Here we are simulating 50 observations from each of 3 groups. All have the same population std. dev. \(\sigma=40\). The corresponding population means are \(\mu_1 = 250\), \(\mu_1 = 245\), and \(\mu_1 = 255\). The group means are not equal, but the variances are relatively large which we can see by the following plot.
set.seed(423)
group1 = rnorm(50, mean=250, sd=40)
group2 = rnorm(50, mean=245, sd=40)
group3 = rnorm(50, mean=255, sd=40)
groups = c(rep("Group1",50), rep("Group2", 50), rep("Group3", 50))
data=data.frame(c(group1, group2, group3),groups)
colnames(data)=c("obs","groups")
ggplot(data, aes(x=obs, fill=groups)) + geom_boxplot()
# sample group means
mean(group1); mean(group2); mean(group3)
## [1] 250.4002
## [1] 242.5958
## [1] 249.6252
Question 4: Think about how much variability there is within each group, i.e., how much observations vary from each other within group 1, withing group 2, and within group 3 respectively. Are the differences in group means large or small relative to how much variability there is within groups. Explain.
Differences in group means are not much, but the variane in each group is huge!
Question 5: Utilizing your answer from Question 4,
do you think the F-statistic from an ANOVA test will give us a large or
small p-value for testing if these means are different? Explain. Check
your answer using the aov()
and summary
functions with the data
object.
I think the p-value will be large. I should get a small F-value because MSG should be small and MSE should be large.
aov(obs~groups, data) %>% summary()
## Df Sum Sq Mean Sq F value Pr(>F)
## groups 2 1849 924.3 0.705 0.496
## Residuals 147 192847 1311.9
We are going to do the same thing as above, but with smaller variances.
We are simulating 50 observations from each of 3 groups. All have the same population std. dev. \(\sigma=4\). The corresponding population means are \(\mu_1 = 250\), \(\mu_1 = 245\), and \(\mu_1 = 255\).

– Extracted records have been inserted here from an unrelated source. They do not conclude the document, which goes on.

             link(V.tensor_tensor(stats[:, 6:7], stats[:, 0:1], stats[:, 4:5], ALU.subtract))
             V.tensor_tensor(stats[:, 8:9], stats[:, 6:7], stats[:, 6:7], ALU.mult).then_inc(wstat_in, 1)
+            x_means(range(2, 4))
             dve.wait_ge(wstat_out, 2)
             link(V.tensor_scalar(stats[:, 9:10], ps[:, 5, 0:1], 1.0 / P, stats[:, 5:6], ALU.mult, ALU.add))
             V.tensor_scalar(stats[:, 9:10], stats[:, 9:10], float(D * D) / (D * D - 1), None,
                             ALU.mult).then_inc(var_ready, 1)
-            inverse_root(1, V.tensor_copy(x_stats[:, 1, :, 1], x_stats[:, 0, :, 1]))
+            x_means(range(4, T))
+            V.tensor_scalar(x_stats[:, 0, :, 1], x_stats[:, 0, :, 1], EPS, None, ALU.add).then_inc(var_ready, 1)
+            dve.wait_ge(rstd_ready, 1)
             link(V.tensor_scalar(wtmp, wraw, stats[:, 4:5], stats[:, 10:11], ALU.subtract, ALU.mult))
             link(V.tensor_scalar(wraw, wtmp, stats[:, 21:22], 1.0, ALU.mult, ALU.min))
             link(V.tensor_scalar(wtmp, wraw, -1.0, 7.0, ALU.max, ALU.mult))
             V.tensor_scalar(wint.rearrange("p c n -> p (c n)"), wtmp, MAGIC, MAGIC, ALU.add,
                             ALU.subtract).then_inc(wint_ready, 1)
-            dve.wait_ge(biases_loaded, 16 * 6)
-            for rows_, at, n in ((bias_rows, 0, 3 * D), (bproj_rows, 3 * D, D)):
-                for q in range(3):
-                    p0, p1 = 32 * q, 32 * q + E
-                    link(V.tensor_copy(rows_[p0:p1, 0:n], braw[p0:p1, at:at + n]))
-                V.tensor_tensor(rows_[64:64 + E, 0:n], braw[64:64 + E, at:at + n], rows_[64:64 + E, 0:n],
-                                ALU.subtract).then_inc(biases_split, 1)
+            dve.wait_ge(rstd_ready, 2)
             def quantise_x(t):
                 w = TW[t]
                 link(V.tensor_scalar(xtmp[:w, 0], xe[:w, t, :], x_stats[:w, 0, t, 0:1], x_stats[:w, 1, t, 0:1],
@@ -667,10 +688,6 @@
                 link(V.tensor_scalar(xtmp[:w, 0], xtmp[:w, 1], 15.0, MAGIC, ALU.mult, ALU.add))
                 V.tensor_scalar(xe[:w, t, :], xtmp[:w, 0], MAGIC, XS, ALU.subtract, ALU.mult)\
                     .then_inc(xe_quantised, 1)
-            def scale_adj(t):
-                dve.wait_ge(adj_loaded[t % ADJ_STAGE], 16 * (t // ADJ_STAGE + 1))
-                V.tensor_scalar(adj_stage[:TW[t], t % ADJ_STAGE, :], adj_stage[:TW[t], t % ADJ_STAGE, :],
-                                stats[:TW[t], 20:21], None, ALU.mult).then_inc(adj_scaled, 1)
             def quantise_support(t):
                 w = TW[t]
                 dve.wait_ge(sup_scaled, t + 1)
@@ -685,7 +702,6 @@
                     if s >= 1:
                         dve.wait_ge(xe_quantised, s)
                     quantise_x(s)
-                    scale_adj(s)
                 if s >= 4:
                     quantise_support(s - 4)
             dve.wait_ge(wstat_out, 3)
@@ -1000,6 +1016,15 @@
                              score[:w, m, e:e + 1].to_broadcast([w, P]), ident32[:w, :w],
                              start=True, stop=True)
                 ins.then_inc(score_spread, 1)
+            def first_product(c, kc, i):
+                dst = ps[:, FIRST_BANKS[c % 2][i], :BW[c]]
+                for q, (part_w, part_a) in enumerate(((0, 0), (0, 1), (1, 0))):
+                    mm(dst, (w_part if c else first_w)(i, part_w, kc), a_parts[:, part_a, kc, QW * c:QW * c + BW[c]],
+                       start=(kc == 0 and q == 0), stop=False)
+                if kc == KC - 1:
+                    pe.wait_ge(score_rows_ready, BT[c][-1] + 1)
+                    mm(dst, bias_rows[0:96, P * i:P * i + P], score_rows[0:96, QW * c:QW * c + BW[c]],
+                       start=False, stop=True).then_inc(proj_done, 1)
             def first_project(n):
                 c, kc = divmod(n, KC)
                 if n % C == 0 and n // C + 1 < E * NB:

Note: The means haven’t changed from the last example, only the variances. Let’s see how that affects the ANOVA test.
set.seed(423)
group1 = rnorm(50, mean=250, sd=4)
group2 = rnorm(50, mean=245, sd=4)
group3 = rnorm(50, mean=255, sd=4)
groups = c(rep("Group1",50), rep("Group2", 50), rep("Group3", 50))

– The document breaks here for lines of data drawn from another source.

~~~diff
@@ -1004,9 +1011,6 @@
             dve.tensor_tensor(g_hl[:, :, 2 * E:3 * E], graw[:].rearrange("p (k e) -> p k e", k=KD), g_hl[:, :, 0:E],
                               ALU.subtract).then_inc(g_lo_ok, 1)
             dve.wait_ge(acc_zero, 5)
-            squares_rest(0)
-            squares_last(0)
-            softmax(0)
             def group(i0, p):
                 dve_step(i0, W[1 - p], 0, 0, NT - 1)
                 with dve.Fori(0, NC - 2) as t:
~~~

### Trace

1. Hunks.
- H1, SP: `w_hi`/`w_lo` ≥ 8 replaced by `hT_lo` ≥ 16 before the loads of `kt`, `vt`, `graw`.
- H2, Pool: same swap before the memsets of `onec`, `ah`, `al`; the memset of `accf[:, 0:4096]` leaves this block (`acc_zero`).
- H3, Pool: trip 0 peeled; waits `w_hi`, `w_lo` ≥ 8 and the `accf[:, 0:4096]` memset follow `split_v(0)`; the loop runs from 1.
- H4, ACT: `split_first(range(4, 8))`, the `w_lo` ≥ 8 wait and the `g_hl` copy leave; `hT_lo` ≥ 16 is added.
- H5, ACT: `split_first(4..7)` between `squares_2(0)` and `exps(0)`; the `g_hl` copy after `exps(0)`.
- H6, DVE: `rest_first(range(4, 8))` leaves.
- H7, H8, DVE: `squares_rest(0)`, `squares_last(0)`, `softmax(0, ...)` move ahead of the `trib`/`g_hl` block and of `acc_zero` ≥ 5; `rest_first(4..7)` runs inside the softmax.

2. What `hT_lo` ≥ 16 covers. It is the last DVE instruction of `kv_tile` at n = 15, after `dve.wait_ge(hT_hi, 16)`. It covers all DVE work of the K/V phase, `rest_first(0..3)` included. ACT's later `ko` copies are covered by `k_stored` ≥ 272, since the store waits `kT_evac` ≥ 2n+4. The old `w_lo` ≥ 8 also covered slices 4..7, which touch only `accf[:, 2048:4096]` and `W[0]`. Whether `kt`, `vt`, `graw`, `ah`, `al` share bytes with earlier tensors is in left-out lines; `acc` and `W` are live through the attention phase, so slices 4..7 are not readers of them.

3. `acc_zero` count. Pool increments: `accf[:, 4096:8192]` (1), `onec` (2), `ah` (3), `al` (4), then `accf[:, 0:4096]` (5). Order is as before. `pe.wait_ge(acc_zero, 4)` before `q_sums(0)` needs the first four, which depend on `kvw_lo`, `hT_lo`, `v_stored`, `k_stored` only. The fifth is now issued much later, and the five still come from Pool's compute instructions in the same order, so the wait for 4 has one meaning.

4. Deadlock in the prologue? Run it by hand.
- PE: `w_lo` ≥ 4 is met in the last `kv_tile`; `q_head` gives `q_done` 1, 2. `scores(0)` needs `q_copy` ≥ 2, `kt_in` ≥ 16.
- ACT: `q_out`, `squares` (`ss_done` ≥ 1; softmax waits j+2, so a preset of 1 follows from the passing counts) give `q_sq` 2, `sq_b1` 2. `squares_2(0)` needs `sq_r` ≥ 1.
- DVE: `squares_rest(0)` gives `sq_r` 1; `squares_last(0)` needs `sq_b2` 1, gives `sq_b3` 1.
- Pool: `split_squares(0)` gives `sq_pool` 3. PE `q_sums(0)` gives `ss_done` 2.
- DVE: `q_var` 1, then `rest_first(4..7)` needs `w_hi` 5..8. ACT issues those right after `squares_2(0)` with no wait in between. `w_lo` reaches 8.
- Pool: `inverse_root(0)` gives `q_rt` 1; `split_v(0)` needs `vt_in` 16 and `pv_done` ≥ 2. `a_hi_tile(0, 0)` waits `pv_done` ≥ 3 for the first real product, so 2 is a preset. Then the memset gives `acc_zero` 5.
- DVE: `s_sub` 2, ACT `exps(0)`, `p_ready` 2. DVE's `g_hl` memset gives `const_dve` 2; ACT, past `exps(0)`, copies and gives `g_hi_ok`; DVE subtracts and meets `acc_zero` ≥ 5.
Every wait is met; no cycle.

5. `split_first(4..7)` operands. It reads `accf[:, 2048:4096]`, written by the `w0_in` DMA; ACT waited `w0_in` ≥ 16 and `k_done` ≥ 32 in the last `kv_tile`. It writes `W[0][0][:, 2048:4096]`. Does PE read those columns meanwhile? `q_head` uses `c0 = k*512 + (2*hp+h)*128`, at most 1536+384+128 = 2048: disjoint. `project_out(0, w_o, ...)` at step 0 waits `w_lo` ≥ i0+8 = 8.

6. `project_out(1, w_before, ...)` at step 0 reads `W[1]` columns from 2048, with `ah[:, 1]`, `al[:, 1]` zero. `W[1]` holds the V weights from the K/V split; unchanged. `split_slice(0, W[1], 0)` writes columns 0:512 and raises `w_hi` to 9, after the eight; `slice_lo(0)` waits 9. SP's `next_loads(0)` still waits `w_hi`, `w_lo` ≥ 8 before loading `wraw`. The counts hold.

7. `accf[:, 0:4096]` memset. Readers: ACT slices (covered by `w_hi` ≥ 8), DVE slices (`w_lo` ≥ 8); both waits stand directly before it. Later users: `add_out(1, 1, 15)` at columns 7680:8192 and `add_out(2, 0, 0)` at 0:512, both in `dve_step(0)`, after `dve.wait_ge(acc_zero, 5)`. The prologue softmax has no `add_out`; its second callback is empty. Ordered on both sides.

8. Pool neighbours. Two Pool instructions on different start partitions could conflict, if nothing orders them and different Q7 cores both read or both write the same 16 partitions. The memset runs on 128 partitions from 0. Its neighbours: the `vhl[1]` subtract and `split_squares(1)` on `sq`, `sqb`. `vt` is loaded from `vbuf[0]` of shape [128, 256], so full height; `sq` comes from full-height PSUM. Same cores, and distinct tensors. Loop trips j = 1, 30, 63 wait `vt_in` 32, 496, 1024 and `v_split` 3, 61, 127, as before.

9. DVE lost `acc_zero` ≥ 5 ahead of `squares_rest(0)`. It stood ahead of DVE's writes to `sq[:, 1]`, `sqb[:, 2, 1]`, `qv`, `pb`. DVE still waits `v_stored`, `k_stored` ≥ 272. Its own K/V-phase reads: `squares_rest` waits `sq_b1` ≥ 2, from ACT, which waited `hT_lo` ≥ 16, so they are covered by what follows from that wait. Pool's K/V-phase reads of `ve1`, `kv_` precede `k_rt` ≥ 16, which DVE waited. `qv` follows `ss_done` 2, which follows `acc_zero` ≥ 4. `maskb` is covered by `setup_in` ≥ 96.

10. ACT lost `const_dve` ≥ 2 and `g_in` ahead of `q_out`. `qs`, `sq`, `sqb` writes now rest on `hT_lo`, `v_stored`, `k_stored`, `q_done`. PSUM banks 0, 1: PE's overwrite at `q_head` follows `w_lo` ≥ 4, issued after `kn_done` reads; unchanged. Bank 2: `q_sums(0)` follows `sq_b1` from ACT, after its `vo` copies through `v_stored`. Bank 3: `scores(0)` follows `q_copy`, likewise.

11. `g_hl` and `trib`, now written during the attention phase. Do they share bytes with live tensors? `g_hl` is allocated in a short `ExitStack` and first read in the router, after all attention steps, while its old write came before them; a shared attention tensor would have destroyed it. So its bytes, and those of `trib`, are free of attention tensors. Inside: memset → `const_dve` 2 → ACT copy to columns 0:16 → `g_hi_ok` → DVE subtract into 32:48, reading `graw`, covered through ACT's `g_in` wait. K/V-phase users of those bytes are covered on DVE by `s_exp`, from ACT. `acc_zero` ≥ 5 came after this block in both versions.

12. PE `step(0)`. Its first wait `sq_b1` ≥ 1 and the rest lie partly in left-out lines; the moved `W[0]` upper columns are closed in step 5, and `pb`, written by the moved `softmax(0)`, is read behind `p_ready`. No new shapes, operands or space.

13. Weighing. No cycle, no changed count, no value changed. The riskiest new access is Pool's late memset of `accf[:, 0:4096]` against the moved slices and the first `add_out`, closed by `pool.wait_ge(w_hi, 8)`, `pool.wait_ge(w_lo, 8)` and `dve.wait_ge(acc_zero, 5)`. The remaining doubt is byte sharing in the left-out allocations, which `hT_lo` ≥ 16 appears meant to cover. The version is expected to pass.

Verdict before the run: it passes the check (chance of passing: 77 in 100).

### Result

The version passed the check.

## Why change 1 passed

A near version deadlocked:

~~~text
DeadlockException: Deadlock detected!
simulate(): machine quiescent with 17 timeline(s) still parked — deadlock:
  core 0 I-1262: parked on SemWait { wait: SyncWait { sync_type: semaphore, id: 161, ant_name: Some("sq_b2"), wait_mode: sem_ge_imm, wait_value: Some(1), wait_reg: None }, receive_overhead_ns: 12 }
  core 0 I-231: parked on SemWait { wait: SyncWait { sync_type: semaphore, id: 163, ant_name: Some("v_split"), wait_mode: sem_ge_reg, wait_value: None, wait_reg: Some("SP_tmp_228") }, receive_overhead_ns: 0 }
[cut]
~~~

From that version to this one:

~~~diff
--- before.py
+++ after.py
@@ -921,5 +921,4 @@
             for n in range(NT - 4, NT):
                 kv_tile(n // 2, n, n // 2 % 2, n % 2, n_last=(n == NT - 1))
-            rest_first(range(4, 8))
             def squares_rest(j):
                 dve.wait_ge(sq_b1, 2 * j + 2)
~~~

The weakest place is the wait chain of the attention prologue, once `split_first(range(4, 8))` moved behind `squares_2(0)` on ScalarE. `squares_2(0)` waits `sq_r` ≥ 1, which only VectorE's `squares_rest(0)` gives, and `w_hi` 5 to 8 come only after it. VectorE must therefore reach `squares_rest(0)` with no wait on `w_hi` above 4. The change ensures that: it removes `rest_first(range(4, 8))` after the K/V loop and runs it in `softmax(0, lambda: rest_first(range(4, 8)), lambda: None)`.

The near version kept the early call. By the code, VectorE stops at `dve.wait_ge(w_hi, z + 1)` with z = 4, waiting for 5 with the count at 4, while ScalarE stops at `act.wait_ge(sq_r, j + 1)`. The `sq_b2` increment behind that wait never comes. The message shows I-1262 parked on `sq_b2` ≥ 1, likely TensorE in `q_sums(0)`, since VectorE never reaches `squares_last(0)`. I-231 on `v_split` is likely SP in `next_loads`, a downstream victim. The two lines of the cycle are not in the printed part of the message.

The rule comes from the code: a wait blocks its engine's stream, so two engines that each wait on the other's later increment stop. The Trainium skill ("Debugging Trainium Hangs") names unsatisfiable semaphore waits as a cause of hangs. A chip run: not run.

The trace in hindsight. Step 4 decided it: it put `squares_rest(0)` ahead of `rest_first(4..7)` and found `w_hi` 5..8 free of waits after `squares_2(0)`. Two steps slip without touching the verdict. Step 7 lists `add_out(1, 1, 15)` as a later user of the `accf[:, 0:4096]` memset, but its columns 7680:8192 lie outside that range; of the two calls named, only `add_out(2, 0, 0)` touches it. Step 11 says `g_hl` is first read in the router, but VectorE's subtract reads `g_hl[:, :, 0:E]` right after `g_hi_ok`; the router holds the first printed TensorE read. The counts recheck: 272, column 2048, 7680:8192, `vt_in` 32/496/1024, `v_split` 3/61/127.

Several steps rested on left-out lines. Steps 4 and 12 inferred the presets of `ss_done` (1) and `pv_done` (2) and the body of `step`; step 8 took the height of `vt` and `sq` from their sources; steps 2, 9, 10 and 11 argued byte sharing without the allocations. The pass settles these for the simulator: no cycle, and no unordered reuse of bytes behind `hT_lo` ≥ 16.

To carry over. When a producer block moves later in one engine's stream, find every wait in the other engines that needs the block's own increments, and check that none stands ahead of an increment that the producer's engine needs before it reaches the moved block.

data2=data.frame(c(group1, group2, group3),groups)
colnames(data2)=c("obs","groups")
ggplot(data2, aes(x=obs, fill=groups)) + geom_boxplot() +
xlim(235, 260)
# sample group means
mean(group1); mean(group2); mean(group3)
## [1] 250.04
## [1] 244.7596
## [1] 254.4625
Question 6: Think about how much variability there is within each group for this example. Are the differences in group means large or small relative to how much variability there is within groups. Explain. Is it easier to see differences in the groups compared to the previous example?
Differences in means are larger relative to how little variability there is in the groups. It is easier to see the differences.
Question 7: Do you think the F-statistic from an
ANOVA test will be larger or smaller than the previous example? Check
your answer using the aov()
and summary
functions with the data2
object.
Larger.
Question 8: In the ANOVA output for Question 7, which Sum of Squares corresponds to within group variability? How does this Sum of Squares compare for the 2 different scenarios we just looked at?
aov(obs~groups, data2) %>% summary()
## Df Sum Sq Mean Sq F value Pr(>F)
## groups 2 2360 1179.9 89.94 <2e-16 ***
## Residuals 147 1928 13.1
## ---
## Signif. codes: 0 '***' 0.001 '**' 0.01 '*' 0.05 '.' 0.1 ' ' 1
The following plot uses the data2
simulated data from
above. The only difference is that I have changed the x-axis scale.
ggplot(data2, aes(x=obs, fill=groups)) + geom_boxplot() +
xlim(150, 350)
Question 9: Does this change your answer to whether or not you can visually tell the groups apart? Did it become more difficult?
The fact that changing the scale can affect how we perceive whether the groups are different means we should be wary of just visually looking at graphs to determine differences. The F-test circumvents this by comparing how different the group means are relative to how ‘wide’ the distributions are (variability within groups) so that we are not lead astray by our eyes.